*Dataset excerpts:*
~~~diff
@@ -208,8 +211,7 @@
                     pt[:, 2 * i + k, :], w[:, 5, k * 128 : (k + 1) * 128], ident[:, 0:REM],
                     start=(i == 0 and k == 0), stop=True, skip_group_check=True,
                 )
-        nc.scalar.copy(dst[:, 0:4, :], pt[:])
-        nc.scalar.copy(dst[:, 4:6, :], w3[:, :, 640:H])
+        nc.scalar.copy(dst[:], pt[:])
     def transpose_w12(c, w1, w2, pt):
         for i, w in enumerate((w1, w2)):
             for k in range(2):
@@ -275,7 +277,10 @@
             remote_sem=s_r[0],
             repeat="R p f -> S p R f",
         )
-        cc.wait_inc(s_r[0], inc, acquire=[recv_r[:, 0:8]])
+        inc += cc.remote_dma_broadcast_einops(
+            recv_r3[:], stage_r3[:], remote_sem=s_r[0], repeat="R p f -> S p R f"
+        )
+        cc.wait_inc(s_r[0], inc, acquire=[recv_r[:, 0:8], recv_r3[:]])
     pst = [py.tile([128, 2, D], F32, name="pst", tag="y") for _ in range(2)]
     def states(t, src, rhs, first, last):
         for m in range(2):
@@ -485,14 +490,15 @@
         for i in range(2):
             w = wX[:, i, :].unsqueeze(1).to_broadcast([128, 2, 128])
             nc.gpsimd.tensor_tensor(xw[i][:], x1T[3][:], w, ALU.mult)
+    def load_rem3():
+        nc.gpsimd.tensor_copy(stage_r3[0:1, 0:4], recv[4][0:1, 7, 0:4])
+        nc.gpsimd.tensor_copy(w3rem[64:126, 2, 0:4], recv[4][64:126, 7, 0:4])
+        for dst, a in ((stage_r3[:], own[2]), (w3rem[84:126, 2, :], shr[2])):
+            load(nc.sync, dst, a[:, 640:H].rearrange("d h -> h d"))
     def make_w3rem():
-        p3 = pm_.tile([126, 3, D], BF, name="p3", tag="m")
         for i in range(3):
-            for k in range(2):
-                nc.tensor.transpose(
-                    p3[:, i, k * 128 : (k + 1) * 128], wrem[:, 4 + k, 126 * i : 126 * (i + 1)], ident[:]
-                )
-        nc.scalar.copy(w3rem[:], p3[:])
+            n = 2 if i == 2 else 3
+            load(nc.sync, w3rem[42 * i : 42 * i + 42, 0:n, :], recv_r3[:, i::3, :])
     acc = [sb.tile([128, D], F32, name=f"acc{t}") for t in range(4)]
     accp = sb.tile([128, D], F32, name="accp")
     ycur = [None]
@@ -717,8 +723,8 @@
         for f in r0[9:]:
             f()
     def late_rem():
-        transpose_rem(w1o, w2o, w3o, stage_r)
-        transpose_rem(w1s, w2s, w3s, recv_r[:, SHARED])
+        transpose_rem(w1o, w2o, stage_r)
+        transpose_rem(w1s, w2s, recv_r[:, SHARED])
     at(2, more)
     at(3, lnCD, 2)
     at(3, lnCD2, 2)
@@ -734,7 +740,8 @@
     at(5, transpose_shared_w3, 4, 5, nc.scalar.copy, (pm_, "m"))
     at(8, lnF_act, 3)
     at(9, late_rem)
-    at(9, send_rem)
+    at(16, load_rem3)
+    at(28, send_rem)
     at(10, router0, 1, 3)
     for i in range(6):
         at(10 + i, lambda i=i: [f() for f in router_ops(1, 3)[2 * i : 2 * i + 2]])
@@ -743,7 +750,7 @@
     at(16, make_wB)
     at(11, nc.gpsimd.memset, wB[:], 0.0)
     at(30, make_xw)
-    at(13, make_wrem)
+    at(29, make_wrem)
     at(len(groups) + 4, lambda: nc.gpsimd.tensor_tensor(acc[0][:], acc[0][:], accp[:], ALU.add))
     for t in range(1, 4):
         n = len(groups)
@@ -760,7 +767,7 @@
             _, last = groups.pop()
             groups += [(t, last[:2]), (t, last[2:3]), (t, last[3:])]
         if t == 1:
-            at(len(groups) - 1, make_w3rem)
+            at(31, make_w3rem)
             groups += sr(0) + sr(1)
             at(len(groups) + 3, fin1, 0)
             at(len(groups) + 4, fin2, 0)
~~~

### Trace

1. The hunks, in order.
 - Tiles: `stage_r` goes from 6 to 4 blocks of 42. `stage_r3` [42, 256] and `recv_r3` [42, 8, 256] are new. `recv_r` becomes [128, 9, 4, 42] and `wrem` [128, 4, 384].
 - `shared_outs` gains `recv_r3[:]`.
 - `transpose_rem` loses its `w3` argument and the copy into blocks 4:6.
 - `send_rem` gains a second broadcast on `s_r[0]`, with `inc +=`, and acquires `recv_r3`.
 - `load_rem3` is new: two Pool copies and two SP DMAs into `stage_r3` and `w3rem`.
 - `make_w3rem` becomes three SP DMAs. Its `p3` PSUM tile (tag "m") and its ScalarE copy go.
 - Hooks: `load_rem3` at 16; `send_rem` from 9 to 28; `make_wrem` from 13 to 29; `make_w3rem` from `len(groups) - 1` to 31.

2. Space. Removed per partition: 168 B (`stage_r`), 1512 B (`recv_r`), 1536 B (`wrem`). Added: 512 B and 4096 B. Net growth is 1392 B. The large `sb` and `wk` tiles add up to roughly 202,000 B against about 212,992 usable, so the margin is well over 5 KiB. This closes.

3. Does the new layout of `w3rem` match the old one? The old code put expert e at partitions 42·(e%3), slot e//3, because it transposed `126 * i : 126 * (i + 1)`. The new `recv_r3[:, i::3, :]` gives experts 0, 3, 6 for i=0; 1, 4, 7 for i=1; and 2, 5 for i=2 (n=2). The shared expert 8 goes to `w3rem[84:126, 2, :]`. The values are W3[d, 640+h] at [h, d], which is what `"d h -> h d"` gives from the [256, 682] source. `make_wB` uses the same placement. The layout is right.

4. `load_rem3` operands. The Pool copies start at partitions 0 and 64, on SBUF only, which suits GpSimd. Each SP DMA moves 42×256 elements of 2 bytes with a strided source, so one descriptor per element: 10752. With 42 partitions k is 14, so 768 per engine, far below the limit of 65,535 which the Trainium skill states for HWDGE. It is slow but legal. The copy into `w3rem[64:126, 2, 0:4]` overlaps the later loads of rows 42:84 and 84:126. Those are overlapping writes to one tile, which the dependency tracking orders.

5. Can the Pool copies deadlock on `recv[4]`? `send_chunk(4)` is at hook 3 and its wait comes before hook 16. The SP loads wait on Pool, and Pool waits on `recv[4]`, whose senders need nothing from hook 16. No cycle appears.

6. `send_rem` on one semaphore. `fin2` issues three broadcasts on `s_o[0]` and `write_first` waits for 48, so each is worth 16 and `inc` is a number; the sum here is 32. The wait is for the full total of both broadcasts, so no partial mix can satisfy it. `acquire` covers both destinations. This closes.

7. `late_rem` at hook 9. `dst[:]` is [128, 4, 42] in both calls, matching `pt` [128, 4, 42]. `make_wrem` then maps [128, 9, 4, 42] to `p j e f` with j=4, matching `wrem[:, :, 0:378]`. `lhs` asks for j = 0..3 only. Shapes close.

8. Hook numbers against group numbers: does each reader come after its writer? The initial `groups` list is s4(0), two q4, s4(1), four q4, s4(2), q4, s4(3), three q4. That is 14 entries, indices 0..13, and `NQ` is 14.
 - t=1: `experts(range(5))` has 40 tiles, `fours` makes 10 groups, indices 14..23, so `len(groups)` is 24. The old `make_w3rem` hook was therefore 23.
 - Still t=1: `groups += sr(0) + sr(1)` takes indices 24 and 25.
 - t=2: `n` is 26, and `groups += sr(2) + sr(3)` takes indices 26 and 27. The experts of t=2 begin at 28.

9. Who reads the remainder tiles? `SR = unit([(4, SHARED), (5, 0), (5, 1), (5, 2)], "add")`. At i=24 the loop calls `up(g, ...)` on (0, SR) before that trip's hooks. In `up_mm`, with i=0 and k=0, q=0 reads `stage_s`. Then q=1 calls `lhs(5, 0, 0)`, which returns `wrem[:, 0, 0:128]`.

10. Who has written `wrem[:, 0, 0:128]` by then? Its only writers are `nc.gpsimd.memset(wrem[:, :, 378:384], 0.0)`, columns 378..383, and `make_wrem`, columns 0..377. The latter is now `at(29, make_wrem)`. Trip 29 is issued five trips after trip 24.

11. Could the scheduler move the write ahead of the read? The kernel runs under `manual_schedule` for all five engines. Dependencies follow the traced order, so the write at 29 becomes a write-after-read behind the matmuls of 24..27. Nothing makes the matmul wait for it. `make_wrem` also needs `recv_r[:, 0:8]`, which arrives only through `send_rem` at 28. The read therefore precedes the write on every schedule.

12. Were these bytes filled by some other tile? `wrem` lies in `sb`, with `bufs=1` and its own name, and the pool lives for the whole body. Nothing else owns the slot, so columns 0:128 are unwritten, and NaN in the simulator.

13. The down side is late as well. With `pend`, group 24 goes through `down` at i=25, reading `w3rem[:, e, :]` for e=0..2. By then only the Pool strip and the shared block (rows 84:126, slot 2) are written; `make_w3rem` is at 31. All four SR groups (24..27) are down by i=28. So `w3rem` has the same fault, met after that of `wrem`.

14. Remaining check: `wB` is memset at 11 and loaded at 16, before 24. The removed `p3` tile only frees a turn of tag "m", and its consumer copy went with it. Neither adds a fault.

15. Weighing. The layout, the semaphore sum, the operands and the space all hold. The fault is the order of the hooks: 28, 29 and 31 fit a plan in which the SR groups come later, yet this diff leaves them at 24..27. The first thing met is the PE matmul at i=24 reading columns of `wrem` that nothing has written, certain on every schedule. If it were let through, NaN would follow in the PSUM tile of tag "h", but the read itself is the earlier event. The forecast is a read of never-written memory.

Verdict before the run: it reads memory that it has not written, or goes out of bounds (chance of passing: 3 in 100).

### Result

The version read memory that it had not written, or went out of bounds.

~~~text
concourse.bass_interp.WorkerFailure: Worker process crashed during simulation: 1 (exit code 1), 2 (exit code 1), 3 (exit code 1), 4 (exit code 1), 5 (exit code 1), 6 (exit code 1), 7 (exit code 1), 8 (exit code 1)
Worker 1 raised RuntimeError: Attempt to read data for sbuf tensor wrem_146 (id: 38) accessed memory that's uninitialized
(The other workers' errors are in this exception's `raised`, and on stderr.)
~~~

*Problem details:* Using the entries above, say how many lines contain the string "went"; the number is the full reply.

*Answer space:* 2